In some strange way, Tom's were gone from him too. He fed her, then limped upstairs and stood for a long time in the shower. He hadn't switched the tank on last night, and the water flowed cold, but he barely noticed. He dressed, paused for long enough to disinfect and plaster the worst of the cuts on his feet and his hands, then went out into the rain-washed morning. The wind was fresh, rich, full of salt. Opening the Land Rover's door, he stood for a moment, letting the air's damp turbulence rock him.

He was here. He was glad he'd booked the locum, but he was here, on his feet in the morning light, not dragging himself off the sofa with the black jaws of his hangover sunk deep inside him. Not crawling out of the pit.

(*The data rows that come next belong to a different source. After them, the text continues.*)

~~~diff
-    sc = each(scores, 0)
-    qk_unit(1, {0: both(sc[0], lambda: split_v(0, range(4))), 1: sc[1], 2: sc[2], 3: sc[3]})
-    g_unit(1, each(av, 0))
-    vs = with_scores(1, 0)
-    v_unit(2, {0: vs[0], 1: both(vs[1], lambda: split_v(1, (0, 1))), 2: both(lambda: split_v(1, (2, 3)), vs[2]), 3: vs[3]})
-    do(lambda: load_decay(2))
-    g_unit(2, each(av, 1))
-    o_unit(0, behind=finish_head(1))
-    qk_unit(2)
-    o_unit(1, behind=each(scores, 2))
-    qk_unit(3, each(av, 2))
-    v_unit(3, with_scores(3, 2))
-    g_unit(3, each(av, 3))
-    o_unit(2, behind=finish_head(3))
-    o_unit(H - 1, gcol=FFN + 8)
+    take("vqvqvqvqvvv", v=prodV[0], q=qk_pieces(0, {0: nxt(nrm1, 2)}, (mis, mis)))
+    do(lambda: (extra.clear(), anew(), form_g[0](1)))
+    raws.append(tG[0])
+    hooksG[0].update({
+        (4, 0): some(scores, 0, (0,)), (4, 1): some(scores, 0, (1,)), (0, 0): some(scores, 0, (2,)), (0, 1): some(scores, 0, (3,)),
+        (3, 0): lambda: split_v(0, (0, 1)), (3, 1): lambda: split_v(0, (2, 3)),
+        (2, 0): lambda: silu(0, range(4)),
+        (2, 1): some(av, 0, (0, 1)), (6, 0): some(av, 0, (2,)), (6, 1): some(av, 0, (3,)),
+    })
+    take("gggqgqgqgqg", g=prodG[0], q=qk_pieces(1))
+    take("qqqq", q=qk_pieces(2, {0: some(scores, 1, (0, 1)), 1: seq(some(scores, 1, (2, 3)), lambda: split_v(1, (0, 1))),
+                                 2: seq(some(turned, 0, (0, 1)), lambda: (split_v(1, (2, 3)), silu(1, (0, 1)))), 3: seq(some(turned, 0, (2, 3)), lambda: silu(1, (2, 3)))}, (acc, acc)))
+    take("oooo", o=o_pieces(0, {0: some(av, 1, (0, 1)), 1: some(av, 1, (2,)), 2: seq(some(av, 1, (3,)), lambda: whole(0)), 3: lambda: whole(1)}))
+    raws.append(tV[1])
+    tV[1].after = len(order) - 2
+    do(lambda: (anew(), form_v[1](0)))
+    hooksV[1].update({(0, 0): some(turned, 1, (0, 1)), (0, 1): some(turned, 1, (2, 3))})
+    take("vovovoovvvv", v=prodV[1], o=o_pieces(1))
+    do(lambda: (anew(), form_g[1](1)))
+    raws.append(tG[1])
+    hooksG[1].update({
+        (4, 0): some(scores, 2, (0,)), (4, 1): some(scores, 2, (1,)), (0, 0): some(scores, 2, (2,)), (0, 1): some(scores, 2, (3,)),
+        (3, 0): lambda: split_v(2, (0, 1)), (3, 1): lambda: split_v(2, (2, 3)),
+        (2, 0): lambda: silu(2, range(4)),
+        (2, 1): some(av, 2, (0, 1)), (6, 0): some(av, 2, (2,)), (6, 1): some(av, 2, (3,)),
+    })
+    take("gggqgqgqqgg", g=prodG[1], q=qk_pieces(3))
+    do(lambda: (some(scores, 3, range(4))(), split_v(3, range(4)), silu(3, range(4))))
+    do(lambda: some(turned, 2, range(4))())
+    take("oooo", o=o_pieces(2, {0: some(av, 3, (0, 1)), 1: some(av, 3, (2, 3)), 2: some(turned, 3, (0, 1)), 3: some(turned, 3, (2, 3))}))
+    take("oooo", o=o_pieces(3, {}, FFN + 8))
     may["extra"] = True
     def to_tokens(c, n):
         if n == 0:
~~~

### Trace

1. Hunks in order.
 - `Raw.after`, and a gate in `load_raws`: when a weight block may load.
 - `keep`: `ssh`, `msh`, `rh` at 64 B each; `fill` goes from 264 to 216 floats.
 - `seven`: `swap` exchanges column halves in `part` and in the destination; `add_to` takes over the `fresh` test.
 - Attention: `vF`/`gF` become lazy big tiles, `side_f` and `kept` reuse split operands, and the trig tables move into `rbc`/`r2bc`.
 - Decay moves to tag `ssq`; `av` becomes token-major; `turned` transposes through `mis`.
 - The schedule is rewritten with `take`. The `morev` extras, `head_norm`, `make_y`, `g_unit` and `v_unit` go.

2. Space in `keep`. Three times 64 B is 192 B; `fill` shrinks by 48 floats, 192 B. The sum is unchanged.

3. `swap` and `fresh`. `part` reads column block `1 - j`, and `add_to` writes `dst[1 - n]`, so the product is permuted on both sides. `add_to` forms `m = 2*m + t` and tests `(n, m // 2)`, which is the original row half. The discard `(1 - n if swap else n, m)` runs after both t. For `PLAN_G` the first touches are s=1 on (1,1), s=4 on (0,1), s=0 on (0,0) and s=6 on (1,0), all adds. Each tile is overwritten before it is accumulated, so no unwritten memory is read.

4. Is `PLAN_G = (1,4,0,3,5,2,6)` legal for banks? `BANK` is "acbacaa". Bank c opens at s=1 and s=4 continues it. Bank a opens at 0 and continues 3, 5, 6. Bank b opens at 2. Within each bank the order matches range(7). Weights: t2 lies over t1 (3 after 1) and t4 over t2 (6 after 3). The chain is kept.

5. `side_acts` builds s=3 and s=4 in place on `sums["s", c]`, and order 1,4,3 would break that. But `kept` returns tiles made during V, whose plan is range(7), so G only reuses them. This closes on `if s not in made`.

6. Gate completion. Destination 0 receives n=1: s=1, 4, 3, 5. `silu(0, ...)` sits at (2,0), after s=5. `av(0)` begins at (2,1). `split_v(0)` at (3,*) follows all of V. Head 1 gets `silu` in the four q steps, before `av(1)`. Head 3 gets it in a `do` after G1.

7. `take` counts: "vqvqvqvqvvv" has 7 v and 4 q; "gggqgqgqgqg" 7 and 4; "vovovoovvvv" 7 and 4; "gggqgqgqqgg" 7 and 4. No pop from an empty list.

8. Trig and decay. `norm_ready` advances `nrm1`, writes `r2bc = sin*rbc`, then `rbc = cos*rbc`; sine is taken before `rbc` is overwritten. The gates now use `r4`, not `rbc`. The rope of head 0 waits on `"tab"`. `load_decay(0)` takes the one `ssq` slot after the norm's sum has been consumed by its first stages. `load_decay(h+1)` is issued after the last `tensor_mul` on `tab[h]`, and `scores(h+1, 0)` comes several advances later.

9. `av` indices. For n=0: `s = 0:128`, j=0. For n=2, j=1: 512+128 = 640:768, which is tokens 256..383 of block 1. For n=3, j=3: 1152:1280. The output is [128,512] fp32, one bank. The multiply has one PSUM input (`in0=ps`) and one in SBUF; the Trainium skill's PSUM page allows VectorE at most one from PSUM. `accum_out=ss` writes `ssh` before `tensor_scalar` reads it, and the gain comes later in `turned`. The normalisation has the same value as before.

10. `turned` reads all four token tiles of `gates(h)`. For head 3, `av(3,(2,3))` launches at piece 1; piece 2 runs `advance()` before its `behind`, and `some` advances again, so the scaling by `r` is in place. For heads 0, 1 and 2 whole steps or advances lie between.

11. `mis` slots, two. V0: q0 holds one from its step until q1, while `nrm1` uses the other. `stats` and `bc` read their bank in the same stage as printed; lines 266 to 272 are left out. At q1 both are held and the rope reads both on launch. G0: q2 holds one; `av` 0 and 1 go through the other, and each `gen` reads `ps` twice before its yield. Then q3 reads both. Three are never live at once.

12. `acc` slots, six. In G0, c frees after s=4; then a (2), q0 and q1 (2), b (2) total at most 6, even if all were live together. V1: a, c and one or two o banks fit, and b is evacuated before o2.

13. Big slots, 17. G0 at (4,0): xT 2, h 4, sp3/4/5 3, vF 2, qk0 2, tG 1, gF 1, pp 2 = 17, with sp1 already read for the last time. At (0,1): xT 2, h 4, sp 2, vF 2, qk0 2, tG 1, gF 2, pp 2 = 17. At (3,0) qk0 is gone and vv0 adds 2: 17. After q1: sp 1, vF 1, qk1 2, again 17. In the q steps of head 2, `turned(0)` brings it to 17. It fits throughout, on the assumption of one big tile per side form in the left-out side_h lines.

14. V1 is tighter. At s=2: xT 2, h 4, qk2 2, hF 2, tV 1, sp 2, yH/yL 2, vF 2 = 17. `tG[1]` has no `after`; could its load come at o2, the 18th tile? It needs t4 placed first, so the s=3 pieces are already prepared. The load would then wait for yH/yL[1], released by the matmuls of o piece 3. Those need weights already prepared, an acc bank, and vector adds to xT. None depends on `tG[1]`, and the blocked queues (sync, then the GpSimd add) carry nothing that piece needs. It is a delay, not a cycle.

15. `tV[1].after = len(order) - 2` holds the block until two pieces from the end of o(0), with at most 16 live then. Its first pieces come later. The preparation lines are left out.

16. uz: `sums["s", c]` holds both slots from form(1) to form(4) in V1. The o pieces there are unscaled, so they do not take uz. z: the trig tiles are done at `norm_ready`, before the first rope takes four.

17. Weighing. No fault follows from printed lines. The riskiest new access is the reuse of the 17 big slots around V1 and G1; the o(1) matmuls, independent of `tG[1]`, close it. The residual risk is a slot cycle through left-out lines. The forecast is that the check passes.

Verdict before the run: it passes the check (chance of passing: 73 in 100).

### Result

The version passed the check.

Getting into the truck, he started her up and headed for the road. The rain increased, and he switched on her lights, watched the sweep of the windscreen wipers with a kind of peaceful satisfaction. Clear, he was clear. His mind stretched out like the headlamps, finding the path ahead. He knew, after years of
one drink won't hurt
and
I can deal with it
, that he was and always would be an addict, and that his only salvation—not his cure, never that—lay in absolute sobriety. He knew that he was locked in mourning for one lover, that his efforts to accept another, with this grief unaddressed in his heart, had been hopeless from the beginning.

He knew that he'd lost Flynn. Turning onto the lonely stretch that would take him past Lanyon on the road to the Hawke Lake base, Tom took firm hold of the wheel against the wind's buffeting, set a straight course. He'd lost Flynn, but, God, Flynn didn't have to
be
lost, not to the whole world, not to everything a man like that could have and do if he could be set free. Taking Tremaine from him, turning him in, was not the answer, even if Tom had been sure of his facts, and as time had gone by he was becoming increasingly uncertain. All he could do was tell Flynn what he thought, what he feared, and leave it up to him.

The quoit this morning had hidden itself entirely. Tom shook his head, trying to squint through the veils of the rain. No, there it was—crouching low, looking ready to run. He remembered hot light and warm hands on his bare skin, guiding his movements, opening him up. Pain went through him with a clarity that snatched his breath. God, not much hope for him in a bottle now anyway, was there? He'd drunk because he couldn't feel, and the numbness of a skinful was preferable to that dead zone inside. It was all restored to him, the full bloody human birthright—from the stinging ache in his cuts to the tearing, oddly physical sensation of loss in his heart. The piercing joy that lit him up in spite of everything, when he thought of Flynn.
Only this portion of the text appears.